Art in Peru: a look at its identity through its creators
Peru reveals itself through the gaze of those who have translated it into form, color, and symbol. To travel through it is, in essence, to move across a work in constant construction.
This reading begins with
José Sabogal, who in the 1920s understood that identity should not be sought outward, but within the depth of one’s own roots. In his brushstrokes, the Andean face ceased to be invisible and became central. From that moment on, Peruvian art changed its direction.

That same search, years later, took on another form in
Víctor Humareda. From a room in the old Hotel Lima, his painting absorbed the city: the streets, the night, the melancholy. He did not document—he transformed. And in doing so, Lima gained a more intimate, more human dimension.

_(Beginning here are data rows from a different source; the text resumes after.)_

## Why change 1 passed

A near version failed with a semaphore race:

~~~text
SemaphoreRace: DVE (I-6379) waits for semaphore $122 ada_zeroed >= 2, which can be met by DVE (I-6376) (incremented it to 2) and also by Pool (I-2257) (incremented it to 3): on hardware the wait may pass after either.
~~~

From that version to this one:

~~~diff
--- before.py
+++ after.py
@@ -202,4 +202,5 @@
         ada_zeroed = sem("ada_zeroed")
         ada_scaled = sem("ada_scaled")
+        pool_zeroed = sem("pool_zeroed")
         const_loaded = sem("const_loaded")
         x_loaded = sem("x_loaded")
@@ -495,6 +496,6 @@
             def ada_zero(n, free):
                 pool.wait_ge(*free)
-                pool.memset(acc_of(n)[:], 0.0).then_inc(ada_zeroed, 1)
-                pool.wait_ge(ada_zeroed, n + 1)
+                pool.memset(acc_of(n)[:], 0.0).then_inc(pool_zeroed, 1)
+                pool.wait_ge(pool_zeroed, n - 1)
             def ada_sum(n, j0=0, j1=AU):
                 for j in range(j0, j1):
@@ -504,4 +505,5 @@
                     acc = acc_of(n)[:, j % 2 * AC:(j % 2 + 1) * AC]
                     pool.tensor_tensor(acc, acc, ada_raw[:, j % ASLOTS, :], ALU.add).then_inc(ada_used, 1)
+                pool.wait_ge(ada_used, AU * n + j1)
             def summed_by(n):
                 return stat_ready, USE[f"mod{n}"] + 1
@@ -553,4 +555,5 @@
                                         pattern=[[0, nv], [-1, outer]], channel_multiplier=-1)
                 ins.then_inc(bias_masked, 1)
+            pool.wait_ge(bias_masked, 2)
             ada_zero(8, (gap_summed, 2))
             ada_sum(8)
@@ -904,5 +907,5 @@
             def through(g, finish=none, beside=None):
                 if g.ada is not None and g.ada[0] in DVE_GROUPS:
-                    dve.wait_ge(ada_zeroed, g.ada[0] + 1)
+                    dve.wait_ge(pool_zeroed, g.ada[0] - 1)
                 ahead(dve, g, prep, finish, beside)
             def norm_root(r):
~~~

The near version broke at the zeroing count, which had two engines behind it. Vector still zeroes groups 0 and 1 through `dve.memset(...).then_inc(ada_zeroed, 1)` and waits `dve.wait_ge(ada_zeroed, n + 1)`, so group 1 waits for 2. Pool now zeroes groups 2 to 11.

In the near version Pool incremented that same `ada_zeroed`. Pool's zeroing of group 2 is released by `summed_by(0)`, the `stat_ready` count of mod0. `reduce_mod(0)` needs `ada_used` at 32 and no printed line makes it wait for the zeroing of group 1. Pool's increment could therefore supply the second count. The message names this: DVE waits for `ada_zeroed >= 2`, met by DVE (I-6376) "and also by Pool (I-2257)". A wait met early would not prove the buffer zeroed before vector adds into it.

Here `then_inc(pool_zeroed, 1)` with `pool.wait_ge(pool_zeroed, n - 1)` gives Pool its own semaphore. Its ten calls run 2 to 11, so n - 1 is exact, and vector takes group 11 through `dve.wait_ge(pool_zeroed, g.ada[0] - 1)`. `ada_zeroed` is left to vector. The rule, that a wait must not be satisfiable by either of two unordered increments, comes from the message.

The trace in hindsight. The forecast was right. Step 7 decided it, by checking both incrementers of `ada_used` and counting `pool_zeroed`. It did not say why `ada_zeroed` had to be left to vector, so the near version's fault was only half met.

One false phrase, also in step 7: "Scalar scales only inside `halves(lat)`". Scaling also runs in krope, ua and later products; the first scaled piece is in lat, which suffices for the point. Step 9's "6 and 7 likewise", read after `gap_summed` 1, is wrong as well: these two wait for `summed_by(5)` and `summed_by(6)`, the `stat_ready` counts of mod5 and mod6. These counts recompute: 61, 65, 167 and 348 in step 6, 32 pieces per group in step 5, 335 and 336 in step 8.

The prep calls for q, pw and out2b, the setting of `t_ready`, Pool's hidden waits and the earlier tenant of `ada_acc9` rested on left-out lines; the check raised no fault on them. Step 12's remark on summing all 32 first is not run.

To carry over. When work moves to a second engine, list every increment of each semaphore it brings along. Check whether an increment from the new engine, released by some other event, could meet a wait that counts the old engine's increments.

The journey then moves into a more abstract plane with
Fernando de Szyszlo, who succeeded in translating pre-Columbian thought into a contemporary language. In works such as Apu Inca Atawallpaman, the past is not represented—it is manifested. This same atmosphere extends into the universe of
Tilsa Tsuchiya, where the mythical and the dreamlike coexist without boundaries.

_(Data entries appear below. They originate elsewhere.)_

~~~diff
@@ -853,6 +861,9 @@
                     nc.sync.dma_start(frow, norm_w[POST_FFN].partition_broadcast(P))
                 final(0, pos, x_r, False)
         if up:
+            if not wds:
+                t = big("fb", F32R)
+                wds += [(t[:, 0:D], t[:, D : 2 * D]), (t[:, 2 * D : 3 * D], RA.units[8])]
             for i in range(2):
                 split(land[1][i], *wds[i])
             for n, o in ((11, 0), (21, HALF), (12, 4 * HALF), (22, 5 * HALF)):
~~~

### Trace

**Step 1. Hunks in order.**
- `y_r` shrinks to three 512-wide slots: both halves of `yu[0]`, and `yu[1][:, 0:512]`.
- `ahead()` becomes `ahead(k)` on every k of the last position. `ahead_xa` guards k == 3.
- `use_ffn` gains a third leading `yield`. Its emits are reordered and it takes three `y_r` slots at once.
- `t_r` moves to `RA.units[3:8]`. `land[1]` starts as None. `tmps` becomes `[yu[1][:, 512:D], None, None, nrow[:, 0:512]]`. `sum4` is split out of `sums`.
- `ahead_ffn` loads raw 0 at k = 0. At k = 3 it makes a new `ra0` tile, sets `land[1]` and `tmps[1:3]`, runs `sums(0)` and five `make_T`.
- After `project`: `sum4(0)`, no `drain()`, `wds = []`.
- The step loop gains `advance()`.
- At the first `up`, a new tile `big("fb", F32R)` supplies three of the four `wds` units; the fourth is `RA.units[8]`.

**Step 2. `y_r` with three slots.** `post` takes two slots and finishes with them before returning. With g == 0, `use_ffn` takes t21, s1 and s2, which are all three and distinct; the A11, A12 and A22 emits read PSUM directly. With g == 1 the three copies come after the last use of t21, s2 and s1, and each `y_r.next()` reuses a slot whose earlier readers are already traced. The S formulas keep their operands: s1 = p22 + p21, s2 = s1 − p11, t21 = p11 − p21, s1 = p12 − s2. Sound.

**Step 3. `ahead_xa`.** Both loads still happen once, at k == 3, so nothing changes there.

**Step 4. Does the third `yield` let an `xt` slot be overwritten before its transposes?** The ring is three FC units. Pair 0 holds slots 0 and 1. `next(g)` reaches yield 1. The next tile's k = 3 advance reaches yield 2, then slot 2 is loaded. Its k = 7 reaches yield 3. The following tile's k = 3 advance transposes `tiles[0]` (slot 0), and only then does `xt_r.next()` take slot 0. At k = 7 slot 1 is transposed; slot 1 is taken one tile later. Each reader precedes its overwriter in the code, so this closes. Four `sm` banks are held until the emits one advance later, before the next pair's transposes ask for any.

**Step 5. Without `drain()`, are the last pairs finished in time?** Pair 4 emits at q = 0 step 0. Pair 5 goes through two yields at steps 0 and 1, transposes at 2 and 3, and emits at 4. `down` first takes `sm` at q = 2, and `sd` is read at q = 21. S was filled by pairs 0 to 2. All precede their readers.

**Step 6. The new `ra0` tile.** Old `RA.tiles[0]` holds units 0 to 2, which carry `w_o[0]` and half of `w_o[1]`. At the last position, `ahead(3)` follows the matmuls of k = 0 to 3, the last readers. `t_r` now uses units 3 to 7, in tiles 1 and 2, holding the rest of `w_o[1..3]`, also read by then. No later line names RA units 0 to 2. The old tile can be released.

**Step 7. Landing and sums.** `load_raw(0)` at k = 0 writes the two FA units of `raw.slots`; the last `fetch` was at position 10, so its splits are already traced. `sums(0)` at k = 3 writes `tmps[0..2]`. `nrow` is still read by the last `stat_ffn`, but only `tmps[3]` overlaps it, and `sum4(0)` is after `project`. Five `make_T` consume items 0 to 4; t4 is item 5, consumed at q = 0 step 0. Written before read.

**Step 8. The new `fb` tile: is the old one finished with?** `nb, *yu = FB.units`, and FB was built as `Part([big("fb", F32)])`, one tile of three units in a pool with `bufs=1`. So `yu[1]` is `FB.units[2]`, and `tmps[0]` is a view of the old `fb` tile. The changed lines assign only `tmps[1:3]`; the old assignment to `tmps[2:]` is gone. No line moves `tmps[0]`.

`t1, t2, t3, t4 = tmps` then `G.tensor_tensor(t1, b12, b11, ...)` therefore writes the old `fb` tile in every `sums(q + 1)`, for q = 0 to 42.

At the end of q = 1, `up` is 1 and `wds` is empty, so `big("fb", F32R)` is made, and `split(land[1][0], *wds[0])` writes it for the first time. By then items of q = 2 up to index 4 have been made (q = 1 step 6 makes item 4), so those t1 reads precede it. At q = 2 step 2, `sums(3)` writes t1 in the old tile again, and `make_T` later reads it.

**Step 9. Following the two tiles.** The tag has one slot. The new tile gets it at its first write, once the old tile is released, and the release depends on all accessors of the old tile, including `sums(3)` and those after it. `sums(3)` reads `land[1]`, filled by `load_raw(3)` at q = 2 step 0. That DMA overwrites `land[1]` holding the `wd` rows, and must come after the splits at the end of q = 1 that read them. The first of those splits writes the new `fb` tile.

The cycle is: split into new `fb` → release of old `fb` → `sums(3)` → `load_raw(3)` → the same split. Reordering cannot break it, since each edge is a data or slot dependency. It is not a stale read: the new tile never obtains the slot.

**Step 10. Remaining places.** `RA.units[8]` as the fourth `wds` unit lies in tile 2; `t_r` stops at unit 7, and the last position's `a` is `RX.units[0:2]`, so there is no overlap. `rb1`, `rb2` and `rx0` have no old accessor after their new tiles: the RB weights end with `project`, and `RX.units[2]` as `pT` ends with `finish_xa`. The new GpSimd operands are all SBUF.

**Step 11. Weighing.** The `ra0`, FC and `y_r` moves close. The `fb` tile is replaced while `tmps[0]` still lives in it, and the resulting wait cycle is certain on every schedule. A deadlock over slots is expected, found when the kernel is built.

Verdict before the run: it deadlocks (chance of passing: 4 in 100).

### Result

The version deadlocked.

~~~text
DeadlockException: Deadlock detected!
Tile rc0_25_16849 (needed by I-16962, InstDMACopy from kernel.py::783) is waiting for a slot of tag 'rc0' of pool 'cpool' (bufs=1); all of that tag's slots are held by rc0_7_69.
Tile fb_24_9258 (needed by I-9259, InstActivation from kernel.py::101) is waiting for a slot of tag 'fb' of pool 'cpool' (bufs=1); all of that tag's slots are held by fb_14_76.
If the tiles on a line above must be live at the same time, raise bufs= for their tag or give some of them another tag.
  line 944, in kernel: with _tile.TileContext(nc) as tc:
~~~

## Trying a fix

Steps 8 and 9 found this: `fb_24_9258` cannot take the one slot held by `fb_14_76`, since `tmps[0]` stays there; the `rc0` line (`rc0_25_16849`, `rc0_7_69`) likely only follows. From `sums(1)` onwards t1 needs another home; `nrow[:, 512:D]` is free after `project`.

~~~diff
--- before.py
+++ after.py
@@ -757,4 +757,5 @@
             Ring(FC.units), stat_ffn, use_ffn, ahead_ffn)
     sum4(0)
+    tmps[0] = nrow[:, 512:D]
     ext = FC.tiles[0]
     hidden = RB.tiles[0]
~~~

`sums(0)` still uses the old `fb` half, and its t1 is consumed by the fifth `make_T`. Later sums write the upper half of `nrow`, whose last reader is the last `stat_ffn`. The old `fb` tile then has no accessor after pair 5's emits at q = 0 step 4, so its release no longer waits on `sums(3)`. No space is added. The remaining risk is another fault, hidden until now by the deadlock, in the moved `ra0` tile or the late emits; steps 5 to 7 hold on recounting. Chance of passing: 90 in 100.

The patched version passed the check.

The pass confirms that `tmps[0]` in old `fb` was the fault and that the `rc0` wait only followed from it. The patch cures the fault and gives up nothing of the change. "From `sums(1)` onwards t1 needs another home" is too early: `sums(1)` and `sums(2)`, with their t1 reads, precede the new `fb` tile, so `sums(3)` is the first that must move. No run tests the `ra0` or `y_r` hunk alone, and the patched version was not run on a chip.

But art in Peru is also matter and tension. In the work of
Víctor Delfín, volume dialogues with the landscape, while
José Tola and
José Luis
Carranza
explore the human condition with an intensity that does not seek answers, but confrontation.
Today, this narrative continues through new languages and spaces. On the walls of Lima, artists like
Jade Rivera reinterpret Andean imagery through urban art, reclaiming symbols, characters, and memories that remain part of contemporary identity.
Thus, Peruvian art is not understood as a succession of styles, but as an ongoing conversation between past and present—a living narrative that continues to evolve and allows the traveler to discover the country through one of its deepest expressions.